Andrew has deep experience in public pensions, having arrived in Denver from Austin, where he was the Deputy Director of the Teacher Retirement System of Texas (TRS). Prior to that, he served as the Benefits and Services Executive Officer at the California State Teachers’ Retirement System (CalSTRS). Further evidencing his leadership role in the world of institutional investors, Andrew was recently elected to the Board of Directors of the Council of Institutional Investors (CII).
As you approach your first anniversary, how are you finding the transition to PERA, which is a bit smaller than TRS, but no less focused on the members and beneficiaries?

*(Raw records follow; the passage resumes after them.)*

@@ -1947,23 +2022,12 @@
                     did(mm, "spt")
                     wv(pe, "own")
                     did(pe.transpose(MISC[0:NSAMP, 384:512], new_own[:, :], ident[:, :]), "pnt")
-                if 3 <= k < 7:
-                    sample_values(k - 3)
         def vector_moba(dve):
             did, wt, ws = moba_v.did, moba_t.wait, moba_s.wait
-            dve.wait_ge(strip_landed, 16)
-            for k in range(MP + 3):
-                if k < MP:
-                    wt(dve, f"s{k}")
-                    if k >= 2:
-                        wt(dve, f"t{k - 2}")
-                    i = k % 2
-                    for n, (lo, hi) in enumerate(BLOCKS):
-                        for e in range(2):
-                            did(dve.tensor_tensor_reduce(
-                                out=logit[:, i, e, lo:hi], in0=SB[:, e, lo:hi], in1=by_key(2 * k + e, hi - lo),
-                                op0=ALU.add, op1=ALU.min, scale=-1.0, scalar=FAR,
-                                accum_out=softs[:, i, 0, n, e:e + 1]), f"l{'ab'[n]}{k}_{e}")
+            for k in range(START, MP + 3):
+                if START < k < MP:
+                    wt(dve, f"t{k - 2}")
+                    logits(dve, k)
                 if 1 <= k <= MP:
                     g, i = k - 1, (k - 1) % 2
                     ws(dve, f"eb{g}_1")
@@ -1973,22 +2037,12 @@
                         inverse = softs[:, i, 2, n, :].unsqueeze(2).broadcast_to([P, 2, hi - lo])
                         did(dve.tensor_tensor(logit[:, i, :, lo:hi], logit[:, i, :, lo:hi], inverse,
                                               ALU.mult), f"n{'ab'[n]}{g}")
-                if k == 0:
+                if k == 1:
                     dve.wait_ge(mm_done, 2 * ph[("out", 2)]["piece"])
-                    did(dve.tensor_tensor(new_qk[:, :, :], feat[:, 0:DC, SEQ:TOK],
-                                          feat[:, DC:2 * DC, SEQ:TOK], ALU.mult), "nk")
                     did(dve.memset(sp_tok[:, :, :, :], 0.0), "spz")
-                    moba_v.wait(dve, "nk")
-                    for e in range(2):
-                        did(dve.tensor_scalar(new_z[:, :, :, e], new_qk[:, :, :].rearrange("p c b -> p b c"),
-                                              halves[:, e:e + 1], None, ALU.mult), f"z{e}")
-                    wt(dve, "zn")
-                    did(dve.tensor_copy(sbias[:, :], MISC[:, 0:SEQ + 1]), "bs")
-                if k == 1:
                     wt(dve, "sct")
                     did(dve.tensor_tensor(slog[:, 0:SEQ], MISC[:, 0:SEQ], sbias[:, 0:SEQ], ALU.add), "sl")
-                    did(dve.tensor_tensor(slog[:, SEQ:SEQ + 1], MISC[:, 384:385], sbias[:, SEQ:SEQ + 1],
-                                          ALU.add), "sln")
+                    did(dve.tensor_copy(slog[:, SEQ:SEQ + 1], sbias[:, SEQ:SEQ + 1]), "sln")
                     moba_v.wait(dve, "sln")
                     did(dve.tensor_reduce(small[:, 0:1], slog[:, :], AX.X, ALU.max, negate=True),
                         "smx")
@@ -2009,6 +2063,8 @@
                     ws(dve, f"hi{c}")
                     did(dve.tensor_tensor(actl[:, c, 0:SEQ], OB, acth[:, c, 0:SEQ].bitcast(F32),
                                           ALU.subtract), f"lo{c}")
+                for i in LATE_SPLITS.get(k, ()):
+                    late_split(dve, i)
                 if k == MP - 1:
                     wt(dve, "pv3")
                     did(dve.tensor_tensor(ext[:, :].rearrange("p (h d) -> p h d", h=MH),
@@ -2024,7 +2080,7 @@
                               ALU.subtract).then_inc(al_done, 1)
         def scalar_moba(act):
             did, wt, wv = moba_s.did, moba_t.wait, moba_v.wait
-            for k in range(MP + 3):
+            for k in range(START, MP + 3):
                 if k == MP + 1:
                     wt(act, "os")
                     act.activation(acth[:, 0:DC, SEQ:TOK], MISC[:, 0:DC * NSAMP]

The transition from TRS to PERA has been greatly facilitated by a terrific executive team, supportive Board, and welcoming stakeholders. While PERA is a smaller organization than either CalSTRS or TRS in terms of assets under management and the number of both members and beneficiaries, what strikes me as unique is the complexity of the plan. Five divisions within the plan means five sets of distinct stakeholders, each with their own set of concerns. Complexity aside, PERA, like CalSTRS and TRS, is hyperfocused on its members, beneficiaries, and mission, which drives a strong collaborative culture that makes working here a rewarding experience.
What would you say are the biggest challenges you are facing in 2025 as you assist the PERA Board in fulfilling their fiduciary responsibilities?
The biggest challenge we’re facing in 2025 is the volatility in the market. PERA’s funded status is below the median of US Public Pension funds, which amplifies market uncertainties and swiftly captures the attention of the plan sponsor (the Colorado General Assembly) and our stakeholders. A big part of my job involves supporting PERA’s Board of Trustees with helpful information and guidance on complex investment, actuarial, and fiduciary concepts; when there’s a lot of noise generated by relatively short-term market events, that cacophony can distract and disrupt focus on PERA’s 30-year horizon and working toward the full funding of the plan.
Direction from Washington reflects very different approaches from those of the recent past, especially with changes in regulatory and economic priorities. How is PERA accommodating these adjustments in its planning?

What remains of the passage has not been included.